Each of the several steps in the analysis pipeline used separate TACC computing systems. The nearest neighbor machine learning classification component simultaneously used 60 nodes (each consisting of 68 processors) on Stampede2, TACC's latest supercomputer and one of the most powerful systems in the world. (Biros was among the first researchers to gain access to the Stampede2 supercomputer in the spring and was able to test and tune his algorithm for the new processors there.) They used Lonestar 5 to run the biophysical models and Maverick to combine the segmentations.
Most teams had to limit the amount of training data they used or apply more simplified classifier algorithms on the whole training set, but priority access to TACC's ecosystem of supercomputers meant Biros' team could explore more complex methods.
"George came to us before the BRaTS Challenge and asked if they could get priority access to Stampede2, Lonestar5, and Maverick to ensure that their jobs got through in time to complete the challenge," said Bill Barth, TACC's Director of High Performance Computing. "We decided that just increasing their priority probably wouldn't cut it, so we decided to give them a reservation on each system to cover their needs for the 48 hours of the challenge."
As it turned out, Biros and his team were able to run their analysis pipeline on 140 brains in less than 4 hours and correctly characterized the testing data with nearly 90 percent accuracy, with is comparable to human radiologists.
Their method is fully automatic, Biros said, and needed only a small number of initial algorithmic parameters to assess the image data and classify tumors without any hands-on effort.
Integrating diverse research
The team's scalable, biophysics-based image analysis system was the culmination of 10 years of research into a variety of computational problems, according to Biros.

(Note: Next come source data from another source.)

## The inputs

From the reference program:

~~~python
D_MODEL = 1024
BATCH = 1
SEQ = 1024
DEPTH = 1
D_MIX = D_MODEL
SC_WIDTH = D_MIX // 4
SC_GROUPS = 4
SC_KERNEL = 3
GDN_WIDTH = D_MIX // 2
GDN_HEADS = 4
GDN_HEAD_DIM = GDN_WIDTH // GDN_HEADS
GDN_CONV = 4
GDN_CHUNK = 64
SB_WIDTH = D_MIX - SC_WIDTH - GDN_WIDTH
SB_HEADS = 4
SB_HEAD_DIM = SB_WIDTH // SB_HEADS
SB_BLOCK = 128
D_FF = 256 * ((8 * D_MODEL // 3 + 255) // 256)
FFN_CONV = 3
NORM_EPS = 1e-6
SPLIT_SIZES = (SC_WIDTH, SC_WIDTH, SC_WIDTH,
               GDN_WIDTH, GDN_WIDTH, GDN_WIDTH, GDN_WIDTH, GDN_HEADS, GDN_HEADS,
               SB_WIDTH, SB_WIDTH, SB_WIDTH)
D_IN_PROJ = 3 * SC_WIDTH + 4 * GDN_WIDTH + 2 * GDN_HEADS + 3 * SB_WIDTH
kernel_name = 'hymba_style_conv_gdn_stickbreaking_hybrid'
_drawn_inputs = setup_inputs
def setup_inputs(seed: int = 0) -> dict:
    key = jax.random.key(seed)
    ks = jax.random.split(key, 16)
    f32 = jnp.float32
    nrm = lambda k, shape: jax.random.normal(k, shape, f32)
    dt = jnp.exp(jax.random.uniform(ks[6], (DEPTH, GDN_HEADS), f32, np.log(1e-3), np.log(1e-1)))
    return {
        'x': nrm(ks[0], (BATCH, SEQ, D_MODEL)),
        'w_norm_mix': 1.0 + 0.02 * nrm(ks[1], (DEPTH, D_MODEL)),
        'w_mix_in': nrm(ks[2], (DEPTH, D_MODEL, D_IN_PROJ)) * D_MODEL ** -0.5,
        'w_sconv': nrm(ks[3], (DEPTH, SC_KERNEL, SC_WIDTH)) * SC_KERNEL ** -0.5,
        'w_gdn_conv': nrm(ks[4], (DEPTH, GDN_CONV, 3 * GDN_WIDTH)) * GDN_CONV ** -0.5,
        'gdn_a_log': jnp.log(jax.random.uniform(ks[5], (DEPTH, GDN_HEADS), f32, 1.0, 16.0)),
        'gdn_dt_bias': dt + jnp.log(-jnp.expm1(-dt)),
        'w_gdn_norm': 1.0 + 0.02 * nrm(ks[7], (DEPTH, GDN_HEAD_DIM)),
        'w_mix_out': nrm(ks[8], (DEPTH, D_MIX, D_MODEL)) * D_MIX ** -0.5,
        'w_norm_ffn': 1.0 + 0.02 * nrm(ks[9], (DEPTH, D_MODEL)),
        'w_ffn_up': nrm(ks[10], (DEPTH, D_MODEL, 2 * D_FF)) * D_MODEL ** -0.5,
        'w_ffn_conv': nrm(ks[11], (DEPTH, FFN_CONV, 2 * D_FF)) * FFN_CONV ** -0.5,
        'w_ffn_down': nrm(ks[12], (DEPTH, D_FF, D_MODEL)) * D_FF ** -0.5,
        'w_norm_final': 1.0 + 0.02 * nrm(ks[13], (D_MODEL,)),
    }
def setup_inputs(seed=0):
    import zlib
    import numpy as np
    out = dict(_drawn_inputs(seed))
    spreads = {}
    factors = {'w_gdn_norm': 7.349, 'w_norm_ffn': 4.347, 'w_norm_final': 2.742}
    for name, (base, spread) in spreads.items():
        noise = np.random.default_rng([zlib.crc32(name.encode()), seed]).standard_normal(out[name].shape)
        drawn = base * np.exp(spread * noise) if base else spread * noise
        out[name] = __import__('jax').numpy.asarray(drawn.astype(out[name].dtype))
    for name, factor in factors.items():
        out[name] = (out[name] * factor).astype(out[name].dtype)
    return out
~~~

"In our group and our collaborators' groups, we have multiple research threads on image analysis, scalable machine learning and numerical algorithms," he explained. "But this was the first time we put everything together for an application to make our method work for a really challenging problem. It's not easy, but it's very fulfilling."

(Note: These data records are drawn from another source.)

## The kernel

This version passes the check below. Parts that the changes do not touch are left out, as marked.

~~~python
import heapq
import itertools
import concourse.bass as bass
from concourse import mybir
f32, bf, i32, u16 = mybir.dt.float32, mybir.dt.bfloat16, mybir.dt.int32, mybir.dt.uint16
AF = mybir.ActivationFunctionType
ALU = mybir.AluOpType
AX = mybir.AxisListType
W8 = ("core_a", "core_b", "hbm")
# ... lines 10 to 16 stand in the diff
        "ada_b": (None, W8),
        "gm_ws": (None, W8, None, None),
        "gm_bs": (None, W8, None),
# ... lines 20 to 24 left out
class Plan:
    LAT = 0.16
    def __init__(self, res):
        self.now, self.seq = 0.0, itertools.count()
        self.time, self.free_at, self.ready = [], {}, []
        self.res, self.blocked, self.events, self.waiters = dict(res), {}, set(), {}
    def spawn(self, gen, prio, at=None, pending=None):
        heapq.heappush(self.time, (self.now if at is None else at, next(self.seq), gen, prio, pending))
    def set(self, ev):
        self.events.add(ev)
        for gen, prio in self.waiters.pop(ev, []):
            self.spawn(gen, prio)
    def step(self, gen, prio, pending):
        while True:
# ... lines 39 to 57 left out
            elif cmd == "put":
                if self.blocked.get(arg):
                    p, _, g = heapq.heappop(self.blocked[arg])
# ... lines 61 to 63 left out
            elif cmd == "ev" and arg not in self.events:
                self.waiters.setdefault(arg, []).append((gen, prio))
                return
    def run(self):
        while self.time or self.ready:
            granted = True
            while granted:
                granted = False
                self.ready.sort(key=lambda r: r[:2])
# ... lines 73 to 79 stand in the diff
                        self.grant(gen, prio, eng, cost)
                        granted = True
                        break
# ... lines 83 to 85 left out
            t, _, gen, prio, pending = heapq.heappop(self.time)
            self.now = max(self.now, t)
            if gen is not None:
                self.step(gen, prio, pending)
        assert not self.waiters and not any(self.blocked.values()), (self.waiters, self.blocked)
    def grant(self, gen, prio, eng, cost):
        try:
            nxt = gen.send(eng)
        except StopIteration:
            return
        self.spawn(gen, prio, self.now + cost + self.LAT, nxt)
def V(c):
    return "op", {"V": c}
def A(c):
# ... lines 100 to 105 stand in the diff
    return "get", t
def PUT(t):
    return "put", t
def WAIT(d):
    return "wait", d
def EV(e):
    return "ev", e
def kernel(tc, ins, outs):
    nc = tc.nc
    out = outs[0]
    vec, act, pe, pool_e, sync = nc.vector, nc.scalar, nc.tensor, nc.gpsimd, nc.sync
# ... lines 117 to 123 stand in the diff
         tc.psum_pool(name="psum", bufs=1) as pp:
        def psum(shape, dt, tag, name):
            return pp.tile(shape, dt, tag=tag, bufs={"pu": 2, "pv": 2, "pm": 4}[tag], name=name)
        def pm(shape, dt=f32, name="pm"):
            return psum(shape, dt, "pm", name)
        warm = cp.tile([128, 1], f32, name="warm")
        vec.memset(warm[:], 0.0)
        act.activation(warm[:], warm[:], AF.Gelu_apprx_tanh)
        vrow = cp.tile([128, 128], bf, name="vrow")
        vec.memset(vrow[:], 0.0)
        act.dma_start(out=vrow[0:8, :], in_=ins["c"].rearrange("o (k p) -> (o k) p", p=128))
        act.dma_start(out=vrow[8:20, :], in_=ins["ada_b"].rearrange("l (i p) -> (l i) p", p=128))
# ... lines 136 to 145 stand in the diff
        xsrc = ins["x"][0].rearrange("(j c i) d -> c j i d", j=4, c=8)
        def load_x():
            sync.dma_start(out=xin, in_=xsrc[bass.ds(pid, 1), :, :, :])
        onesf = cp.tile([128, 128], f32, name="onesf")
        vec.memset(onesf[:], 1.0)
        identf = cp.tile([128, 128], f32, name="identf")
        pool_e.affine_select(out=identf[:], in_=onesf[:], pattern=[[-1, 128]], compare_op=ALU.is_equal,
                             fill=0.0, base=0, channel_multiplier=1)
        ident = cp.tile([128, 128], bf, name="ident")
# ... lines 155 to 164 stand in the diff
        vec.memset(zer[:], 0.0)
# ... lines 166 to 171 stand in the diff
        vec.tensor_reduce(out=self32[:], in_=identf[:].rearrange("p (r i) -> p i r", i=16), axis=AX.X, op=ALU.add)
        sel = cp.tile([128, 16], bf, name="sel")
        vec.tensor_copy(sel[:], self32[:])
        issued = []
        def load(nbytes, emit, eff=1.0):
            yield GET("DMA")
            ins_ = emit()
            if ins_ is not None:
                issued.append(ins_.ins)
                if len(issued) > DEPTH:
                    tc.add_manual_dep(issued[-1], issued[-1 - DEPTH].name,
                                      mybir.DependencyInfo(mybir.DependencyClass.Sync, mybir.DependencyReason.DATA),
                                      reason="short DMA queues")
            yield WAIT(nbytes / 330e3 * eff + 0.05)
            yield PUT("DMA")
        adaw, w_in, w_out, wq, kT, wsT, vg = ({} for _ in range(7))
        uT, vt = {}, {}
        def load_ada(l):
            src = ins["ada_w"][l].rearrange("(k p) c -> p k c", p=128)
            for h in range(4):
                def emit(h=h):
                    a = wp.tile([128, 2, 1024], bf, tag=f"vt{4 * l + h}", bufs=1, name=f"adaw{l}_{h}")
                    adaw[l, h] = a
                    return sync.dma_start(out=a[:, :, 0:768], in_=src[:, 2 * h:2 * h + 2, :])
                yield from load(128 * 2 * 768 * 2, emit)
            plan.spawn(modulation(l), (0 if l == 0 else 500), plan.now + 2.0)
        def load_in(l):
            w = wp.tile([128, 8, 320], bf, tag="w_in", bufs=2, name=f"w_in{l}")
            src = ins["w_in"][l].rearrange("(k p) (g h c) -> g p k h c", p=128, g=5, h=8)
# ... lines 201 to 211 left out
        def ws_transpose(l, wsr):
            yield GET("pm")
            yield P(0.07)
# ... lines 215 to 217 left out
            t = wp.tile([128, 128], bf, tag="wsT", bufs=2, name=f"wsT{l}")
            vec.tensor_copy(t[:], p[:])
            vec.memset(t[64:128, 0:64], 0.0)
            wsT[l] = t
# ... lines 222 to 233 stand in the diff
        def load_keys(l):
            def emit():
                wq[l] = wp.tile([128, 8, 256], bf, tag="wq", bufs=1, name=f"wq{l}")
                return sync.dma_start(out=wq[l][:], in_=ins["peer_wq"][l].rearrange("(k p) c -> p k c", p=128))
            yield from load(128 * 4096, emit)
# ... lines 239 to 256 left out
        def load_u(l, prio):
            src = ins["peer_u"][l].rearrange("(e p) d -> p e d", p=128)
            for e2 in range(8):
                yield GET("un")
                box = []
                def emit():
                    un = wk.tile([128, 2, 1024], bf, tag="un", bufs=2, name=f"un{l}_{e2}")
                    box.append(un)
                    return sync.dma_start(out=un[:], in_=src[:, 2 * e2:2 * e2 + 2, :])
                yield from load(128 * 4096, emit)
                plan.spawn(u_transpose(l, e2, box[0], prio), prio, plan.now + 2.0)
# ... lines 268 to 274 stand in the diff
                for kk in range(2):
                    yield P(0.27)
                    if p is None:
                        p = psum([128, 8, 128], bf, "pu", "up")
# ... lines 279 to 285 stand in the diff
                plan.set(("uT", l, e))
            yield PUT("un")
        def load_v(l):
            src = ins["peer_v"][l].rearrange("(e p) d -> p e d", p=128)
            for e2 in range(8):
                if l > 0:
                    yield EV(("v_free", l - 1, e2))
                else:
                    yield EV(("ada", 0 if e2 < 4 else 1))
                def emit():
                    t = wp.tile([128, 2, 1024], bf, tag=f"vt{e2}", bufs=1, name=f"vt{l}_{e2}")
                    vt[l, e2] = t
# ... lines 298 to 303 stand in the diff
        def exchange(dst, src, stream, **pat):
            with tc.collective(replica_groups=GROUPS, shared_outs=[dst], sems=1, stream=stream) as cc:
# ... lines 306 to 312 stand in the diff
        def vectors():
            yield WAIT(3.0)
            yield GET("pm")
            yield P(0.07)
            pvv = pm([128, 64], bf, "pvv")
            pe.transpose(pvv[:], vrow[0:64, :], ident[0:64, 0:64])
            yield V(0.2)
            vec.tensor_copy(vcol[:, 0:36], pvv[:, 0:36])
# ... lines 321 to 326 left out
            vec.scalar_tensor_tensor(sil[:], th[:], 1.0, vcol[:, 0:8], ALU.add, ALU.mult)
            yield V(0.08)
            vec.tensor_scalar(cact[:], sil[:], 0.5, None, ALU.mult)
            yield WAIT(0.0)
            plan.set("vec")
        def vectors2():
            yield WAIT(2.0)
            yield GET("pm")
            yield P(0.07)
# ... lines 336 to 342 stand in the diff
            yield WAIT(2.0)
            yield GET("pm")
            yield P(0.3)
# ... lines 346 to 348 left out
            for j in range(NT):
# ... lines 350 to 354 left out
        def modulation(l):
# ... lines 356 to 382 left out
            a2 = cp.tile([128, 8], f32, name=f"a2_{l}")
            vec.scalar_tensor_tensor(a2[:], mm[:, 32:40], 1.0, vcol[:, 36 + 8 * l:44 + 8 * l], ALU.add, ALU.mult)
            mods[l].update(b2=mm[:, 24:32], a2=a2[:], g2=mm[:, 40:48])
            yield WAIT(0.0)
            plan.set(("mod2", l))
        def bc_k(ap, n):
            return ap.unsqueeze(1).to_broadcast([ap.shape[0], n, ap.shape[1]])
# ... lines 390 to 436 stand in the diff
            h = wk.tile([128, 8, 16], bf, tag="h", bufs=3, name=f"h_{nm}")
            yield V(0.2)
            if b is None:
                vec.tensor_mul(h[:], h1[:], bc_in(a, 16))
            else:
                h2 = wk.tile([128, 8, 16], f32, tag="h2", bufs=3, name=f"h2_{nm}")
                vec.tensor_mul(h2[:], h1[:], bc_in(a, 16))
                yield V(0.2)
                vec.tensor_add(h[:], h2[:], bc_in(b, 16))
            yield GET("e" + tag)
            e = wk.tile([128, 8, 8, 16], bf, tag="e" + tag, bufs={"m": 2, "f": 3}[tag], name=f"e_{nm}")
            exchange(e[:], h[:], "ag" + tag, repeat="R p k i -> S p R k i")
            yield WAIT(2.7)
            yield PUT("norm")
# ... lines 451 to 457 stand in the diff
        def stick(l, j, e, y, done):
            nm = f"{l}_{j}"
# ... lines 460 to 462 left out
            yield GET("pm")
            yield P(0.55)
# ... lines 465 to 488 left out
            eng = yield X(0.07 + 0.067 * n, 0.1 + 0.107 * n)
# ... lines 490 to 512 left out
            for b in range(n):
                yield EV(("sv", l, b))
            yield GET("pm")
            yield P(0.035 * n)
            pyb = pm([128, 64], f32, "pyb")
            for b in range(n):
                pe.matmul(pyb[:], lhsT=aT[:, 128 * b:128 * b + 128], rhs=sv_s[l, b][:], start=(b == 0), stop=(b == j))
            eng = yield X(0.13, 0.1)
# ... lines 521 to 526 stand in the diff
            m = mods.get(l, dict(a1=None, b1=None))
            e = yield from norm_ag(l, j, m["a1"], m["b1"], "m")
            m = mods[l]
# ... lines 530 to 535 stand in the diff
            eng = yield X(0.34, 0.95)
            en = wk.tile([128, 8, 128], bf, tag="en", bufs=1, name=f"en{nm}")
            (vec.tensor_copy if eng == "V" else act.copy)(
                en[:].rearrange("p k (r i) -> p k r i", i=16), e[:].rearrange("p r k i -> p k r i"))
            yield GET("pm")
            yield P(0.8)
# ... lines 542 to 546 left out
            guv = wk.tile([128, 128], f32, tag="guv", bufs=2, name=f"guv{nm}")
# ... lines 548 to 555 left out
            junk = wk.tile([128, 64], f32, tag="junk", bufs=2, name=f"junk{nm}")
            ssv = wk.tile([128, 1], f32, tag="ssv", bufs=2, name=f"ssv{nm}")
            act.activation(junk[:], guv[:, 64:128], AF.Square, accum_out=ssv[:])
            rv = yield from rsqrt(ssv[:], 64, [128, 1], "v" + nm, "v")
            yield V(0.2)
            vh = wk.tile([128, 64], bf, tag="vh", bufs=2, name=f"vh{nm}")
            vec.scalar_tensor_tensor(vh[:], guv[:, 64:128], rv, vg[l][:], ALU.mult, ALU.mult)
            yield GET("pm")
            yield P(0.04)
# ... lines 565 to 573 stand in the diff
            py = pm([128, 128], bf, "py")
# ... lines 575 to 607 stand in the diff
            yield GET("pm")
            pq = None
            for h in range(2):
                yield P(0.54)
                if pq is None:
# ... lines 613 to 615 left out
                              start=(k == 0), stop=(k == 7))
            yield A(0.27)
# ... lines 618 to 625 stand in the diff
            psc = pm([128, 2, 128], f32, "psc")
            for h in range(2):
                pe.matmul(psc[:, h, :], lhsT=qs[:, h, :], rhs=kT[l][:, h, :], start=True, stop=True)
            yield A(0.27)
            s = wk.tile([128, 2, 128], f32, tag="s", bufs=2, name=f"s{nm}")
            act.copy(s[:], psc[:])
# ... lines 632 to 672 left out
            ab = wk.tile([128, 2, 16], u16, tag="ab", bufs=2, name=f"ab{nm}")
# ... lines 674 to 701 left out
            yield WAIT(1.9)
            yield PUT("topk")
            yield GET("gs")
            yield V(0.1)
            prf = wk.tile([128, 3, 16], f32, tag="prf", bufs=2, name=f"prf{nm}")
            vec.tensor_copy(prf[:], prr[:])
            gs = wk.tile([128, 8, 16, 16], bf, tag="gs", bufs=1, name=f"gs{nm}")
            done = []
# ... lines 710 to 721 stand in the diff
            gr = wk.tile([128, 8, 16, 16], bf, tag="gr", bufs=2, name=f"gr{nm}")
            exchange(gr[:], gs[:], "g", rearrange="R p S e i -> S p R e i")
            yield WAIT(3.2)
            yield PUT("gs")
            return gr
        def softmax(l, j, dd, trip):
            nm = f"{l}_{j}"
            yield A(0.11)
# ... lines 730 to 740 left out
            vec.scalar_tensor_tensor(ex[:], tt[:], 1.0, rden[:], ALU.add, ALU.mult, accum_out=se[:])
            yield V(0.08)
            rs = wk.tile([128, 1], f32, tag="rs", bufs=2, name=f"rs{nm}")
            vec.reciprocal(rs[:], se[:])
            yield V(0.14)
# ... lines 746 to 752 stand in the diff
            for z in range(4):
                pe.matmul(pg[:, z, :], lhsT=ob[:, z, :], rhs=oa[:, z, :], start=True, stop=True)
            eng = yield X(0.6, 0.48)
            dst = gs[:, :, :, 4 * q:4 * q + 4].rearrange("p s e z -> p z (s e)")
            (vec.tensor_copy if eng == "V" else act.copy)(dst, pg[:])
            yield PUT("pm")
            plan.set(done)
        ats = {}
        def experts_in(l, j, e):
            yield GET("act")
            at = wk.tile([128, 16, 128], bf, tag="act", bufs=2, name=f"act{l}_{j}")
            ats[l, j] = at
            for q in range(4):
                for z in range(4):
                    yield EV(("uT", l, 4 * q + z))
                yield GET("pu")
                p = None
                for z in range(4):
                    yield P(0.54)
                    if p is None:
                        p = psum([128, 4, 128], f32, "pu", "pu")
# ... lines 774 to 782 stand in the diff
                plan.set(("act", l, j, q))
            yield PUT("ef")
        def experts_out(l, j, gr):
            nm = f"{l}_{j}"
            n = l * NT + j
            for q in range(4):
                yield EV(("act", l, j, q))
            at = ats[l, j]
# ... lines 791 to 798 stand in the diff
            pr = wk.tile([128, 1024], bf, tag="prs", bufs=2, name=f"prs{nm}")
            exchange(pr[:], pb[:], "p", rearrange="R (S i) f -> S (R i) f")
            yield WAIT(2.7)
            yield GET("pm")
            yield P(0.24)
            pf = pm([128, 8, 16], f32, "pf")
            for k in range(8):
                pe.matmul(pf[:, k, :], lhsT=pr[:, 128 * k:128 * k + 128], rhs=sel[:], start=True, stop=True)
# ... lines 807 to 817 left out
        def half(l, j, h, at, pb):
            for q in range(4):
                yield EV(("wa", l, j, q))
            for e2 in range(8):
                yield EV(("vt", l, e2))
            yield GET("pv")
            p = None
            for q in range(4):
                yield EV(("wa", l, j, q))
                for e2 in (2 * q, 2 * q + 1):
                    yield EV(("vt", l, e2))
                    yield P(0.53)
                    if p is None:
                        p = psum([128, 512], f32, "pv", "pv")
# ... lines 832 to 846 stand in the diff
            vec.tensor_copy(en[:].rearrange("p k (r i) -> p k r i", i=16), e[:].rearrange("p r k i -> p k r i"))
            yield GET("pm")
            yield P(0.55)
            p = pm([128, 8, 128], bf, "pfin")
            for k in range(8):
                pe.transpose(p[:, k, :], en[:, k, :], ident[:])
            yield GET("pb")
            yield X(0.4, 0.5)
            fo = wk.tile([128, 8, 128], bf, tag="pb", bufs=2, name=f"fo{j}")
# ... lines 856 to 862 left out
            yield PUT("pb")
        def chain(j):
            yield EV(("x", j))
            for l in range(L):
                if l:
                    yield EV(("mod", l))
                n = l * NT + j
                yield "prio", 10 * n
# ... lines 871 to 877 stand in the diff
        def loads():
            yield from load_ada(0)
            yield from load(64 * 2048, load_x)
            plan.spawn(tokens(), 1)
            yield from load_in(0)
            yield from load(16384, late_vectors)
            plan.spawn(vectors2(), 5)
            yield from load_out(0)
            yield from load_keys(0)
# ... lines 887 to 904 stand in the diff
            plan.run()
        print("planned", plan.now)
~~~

The BRaTS competition thus represents a turning point in his research, Biros said.
"We have all the tools and basic ideas, now we polish it and see how we can improve it."
The image segmentation classifier is set to be deployed at the University of Pennsylvania by the end of the year in partnership with his collaborator, Christos Davatzikos, director of the Center for Biomedical Image Computing and Analytics and a professor of Radiology there. It won't be a substitute for radiologists and surgeons, but it will improve the reproducibility of assessments and potentially speed up diagnoses.
The methods that the team developed go beyond brain tumor identification. They are applicable to many problems in medicine as well as in physics, including semiconductor design and plasma dynamics.
Said Biros: "Having access to TACC supercomputers makes our life infinitely easier, makes us more productive and is a real advantage."